For the 2010 year, using a WTI oil price of US$78 per barrel, natural gas at $5.75 per mcf and an exchange rate of 0.95, the expected corporate netback is $38.61, resulting in a recycle ratio of 1.97 on a P+P basis. The 2010 operating netback incorporates the impacts of lower royalty rates associated with the Warburg and Cardium assets which are expected to bring the overall corporate royalty rate down to approximately 25 percent.

2009 versus 2008 Comparatives

    Reserves at December 31 (Working interest)   2009       2008      Change
    Proved Developed Producing (Mboe)            9,130      2,546        259%
    Total Proved (Mboe)                         13,027      4,496        190%
    Proved plus Probable (Mboe)                 19,295      8,125        137%

    Net Present Value of Reserves, before tax,
     discounted at 10%
    Proved Developed Producing ($M)            220,250     58,929        274%
    Total Proved ($M)                          320,261     96,070        233%
    Proved plus Probable ($M)                  449,286    163,798        174%

    Undeveloped land (Net acres)               125,221     88,134         42%
    Undeveloped land ($M)                      133,760     12,200        996%

    Cash (Net Debt) (bank plus working
     capital deficiency)                       (93,929)    70,391       -233%

    Number of shares issued and outstanding     82,271     81,551          1%

    Net Asset Value Proved plus Probable PV10
     (per share)                              $   5.96   $   3.19         87%
    Certain financial information included in this press release for the year
    ended December 31, 2009 such as finding and development costs, production
    information and net asset value calculations are based on estimated
    unaudited financial results for the year ended December 31, 2009 and are
    subject to the same limitations as discussed under forward-looking
    statements outlined at the end of this release. These estimated amounts
    may change upon completions of the audited financial statements for the
    year ended December 31, 2009 and those changes may be material.

Operational Update

Pembina Cardium Project

The Company is one of the most active horizontal drillers in the Cardium light oil resource play in Alberta. At east Pembina, West successfully drilled 9 gross (6.8 net) multi-fractured horizontal Cardium wells in 2009. Four wells (2.6 net) were producing in January with another five (4.2 net) wells coming on production over the next week. Early results suggest that the average well first month production is approximately 196 boe per day (86 % oil). GLJ estimates that the average Cardium reserves per horizontal well are 125 Mboes on a proven basis and 150 Mboes on a P+P basis. West continues to optimize its drilling and completions program to reduce costs and improve well performance.

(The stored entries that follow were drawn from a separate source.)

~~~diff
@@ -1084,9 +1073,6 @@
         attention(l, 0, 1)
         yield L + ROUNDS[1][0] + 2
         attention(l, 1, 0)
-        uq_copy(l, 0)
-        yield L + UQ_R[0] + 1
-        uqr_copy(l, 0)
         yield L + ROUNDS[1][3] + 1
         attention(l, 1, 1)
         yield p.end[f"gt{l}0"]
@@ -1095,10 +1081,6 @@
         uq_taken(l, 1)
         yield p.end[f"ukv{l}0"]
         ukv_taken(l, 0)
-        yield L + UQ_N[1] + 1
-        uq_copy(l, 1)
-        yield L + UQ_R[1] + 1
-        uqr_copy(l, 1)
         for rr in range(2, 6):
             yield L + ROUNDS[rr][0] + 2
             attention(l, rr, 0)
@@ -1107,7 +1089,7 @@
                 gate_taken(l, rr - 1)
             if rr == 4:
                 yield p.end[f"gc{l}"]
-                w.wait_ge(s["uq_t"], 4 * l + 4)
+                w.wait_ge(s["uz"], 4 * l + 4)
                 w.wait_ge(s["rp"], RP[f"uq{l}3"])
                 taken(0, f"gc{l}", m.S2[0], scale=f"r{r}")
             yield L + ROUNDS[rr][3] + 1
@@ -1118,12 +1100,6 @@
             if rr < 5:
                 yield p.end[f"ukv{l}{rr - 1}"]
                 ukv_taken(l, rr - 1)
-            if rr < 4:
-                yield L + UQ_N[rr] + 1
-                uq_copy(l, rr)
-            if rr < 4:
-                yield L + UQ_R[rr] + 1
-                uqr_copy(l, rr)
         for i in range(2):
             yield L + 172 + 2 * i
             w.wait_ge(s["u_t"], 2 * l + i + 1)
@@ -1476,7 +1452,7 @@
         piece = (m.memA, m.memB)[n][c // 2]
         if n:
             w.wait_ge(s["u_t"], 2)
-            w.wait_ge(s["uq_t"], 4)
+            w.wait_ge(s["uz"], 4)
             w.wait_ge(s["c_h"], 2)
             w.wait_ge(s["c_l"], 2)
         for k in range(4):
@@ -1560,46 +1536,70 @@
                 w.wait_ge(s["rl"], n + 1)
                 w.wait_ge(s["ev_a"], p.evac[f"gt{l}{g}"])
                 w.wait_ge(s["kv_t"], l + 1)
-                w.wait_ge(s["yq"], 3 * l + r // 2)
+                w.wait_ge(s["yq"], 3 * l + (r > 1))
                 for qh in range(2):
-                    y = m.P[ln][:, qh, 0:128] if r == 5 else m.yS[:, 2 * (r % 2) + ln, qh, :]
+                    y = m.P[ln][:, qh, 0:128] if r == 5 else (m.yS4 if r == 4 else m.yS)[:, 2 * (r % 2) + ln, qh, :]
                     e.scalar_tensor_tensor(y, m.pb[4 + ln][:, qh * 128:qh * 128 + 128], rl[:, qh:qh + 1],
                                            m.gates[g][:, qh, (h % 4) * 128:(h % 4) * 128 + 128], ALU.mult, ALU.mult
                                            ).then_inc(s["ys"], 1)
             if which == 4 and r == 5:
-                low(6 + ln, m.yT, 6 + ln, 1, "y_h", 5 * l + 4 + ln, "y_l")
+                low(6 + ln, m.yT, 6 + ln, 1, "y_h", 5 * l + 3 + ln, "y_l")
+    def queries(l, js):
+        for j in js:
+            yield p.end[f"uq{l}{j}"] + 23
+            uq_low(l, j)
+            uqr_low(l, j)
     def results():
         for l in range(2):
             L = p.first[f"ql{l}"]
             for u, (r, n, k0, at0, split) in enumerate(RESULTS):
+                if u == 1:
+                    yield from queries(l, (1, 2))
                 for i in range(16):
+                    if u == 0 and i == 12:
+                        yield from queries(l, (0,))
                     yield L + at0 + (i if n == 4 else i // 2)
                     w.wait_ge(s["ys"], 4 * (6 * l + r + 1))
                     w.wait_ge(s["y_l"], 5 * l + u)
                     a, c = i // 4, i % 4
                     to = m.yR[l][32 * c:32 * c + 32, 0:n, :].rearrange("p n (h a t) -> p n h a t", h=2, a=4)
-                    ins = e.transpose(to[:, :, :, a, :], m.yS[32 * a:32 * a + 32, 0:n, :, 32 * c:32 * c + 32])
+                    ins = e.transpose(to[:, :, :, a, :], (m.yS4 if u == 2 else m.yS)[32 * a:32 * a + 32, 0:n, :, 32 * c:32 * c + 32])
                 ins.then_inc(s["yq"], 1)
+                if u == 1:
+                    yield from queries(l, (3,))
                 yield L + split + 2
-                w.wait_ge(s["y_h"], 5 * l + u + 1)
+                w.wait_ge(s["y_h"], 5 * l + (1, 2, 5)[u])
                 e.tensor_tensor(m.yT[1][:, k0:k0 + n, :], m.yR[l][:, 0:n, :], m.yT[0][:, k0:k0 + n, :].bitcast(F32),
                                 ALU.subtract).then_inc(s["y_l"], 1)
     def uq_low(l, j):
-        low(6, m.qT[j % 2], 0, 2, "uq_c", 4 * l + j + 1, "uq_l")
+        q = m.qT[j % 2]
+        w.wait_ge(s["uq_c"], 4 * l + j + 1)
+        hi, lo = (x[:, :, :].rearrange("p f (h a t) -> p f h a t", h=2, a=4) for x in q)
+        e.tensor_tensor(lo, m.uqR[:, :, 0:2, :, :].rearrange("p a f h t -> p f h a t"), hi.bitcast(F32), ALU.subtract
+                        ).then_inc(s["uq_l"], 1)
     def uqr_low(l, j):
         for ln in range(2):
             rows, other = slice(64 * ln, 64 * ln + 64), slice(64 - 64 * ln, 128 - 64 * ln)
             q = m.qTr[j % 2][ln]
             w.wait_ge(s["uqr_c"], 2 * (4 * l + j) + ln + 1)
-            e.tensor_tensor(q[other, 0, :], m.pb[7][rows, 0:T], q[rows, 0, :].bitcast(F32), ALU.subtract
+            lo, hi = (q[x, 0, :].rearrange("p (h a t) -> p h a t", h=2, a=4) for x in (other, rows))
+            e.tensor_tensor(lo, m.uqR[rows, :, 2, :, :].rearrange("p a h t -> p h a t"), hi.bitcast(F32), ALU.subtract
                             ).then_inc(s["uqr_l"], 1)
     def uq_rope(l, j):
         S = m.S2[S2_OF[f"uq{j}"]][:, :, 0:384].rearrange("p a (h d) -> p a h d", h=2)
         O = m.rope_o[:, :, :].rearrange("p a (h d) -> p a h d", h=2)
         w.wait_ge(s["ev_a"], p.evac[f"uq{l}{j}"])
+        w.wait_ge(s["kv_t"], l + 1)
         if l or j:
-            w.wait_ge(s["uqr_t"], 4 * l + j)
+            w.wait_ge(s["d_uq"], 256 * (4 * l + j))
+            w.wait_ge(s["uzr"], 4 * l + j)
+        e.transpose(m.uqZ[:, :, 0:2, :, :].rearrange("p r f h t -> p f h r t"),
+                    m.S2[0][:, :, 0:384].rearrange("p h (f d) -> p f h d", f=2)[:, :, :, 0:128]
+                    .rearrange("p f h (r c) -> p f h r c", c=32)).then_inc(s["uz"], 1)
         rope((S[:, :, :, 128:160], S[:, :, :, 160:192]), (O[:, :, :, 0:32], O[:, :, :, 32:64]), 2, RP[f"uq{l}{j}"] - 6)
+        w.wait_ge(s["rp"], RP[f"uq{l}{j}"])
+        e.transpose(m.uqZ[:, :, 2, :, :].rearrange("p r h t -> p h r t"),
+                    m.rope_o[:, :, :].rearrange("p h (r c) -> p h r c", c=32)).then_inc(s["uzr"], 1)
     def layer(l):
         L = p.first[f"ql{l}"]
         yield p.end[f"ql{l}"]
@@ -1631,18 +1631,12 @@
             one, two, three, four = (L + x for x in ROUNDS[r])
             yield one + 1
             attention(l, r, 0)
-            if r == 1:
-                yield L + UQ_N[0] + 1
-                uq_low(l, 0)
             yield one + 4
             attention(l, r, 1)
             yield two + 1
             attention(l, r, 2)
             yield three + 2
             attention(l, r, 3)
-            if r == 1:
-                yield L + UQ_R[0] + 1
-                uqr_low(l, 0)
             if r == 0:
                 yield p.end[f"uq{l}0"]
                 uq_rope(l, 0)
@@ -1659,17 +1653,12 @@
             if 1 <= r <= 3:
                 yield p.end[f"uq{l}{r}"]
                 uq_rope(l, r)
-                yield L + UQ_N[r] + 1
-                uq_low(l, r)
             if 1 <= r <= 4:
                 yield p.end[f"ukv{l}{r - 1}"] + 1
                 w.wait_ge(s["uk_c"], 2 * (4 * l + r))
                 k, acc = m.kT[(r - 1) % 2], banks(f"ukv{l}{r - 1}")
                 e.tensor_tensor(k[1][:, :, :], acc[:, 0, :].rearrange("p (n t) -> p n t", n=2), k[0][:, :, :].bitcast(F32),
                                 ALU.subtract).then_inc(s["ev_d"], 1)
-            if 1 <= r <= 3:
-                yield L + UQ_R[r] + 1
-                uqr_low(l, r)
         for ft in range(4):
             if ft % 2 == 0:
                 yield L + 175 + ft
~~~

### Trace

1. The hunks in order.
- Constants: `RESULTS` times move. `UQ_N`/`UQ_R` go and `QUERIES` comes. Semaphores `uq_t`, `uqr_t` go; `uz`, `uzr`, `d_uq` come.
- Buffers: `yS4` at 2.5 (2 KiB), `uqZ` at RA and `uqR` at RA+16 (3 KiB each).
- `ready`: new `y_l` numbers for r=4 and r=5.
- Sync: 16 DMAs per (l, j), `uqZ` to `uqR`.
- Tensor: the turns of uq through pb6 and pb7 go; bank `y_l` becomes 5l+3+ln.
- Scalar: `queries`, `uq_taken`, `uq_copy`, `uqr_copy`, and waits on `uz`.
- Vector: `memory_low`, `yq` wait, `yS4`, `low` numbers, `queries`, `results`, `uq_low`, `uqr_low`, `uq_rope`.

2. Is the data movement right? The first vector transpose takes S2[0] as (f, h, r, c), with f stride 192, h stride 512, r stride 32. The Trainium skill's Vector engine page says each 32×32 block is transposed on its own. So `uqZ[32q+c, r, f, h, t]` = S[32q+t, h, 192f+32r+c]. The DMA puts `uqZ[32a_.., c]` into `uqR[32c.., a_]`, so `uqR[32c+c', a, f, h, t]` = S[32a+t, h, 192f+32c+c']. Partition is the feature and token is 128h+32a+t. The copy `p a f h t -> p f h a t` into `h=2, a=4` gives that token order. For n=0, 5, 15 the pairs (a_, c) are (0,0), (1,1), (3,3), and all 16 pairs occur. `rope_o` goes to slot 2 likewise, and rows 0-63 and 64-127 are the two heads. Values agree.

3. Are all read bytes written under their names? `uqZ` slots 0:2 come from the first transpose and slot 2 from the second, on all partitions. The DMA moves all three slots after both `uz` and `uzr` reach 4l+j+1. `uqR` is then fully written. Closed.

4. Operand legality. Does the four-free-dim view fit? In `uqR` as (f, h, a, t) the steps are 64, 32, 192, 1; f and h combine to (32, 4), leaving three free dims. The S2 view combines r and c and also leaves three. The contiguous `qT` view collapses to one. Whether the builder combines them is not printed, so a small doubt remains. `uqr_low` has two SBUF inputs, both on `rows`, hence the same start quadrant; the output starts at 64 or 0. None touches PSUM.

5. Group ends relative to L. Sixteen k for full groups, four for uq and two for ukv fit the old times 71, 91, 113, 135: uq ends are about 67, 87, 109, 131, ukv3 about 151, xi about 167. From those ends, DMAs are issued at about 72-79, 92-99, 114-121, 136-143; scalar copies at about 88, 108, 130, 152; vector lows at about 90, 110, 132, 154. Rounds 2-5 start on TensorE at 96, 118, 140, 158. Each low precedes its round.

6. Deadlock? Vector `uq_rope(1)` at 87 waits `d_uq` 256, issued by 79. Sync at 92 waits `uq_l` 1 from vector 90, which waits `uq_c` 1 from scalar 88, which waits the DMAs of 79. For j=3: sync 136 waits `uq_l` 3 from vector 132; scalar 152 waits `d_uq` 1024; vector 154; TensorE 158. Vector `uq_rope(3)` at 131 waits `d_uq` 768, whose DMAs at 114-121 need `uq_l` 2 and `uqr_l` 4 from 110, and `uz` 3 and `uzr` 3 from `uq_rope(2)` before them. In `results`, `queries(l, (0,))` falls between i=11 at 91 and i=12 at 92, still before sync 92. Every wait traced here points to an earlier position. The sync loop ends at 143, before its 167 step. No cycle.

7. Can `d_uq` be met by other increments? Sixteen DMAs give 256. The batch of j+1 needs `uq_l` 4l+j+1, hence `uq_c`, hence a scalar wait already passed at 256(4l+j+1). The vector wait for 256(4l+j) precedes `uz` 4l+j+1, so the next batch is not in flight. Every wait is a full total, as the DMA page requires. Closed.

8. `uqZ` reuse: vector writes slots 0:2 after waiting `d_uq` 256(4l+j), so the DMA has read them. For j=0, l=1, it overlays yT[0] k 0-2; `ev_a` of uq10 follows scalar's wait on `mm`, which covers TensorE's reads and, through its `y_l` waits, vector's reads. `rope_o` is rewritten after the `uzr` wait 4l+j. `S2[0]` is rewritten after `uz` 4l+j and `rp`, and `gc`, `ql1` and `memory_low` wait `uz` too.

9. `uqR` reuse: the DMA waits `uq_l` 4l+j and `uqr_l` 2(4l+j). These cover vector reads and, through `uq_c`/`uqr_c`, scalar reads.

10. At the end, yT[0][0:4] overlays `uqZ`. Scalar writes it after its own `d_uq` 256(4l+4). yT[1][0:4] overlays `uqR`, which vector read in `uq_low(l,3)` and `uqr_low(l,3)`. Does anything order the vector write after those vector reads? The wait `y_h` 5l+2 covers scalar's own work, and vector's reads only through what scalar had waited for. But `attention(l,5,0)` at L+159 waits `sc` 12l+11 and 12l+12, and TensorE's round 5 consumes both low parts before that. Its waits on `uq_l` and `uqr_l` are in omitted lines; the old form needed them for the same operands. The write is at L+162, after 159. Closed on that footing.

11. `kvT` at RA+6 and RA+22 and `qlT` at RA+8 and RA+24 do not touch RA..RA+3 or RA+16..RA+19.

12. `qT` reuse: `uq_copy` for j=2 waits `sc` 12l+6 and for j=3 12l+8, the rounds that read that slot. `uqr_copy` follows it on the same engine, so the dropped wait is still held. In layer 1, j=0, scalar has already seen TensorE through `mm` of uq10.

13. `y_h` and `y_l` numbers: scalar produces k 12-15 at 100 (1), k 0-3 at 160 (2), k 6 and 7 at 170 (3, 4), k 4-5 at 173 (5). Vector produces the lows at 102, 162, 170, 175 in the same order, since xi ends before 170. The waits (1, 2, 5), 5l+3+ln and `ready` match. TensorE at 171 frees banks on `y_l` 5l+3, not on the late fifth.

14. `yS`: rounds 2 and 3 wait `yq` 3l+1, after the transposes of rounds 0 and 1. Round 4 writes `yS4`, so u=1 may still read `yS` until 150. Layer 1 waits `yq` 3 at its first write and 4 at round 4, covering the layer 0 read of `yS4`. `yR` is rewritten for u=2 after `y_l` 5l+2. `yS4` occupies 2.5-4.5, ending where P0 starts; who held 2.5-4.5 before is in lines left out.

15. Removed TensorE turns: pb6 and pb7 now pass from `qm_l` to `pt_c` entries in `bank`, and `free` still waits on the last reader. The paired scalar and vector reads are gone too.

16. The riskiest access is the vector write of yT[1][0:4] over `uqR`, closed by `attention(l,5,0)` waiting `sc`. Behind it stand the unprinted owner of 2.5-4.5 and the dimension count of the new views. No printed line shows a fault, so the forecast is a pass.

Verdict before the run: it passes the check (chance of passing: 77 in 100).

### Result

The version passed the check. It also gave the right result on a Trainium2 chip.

So far in Q1, 2010 the company has drilled 3 gross (2.8 net) Cardium Hz wells. One well has been multi-fracture stimulated and is currently flowing back load fluid and the others are expected to be completed by the end of February. West has plans to drill another 3 gross (1.6 net) horizontal Cardium wells prior to spring break up.

The company continues to capture and enhance its Cardium inventory. The GLJ yearend evaluation has included 30 gross (21.8 net) probable horizontal locations. The Company has an unbooked Cardium horizontal drilling inventory for which no reserves have been assigned of 106 gross (73.8 net) wells assuming a maximum well spacing of three wells per section.

The Company is actively working on two other light oil resource projects. At Warburg, West plans to drill horizontal multi fractured wells into the Belly River formation to develop the known oil resource. Recently other operators in the area have had success drilling horizontal wells into the Belly River zone. In addition the extensive Warburg lands have unbooked upper Belly River gas reserves that the previous owner had booked as probable reserves.

The second developing light oil resource play at Two Rivers in British Columbia, the Company plans to follow-up its recent horizontal multi fractured oil well into the Montney formation. Production testing results from the well remain confidential.

Crossfire Development

In 2009 the Company had excellent success drilling Nisku and Ellerslie exploration prospects in the Crossfire area. A drilling license for a Nisku location at 16-31-49-6W5 (W.I. 100%) was received on February 5 with drilling results expected by the first week of March. Two additional Nisku licenses are expected in Q1 2010.

The final regulatory approvals to construct a 6 inch pipeline from two standing Nisku oil wells at 11-12-51-5W6 (W.I. 60%) and 15-33-50-5W5 (W.I. 60%) was received on February 5 2010. Construction has commenced and the project is scheduled to be on production in April.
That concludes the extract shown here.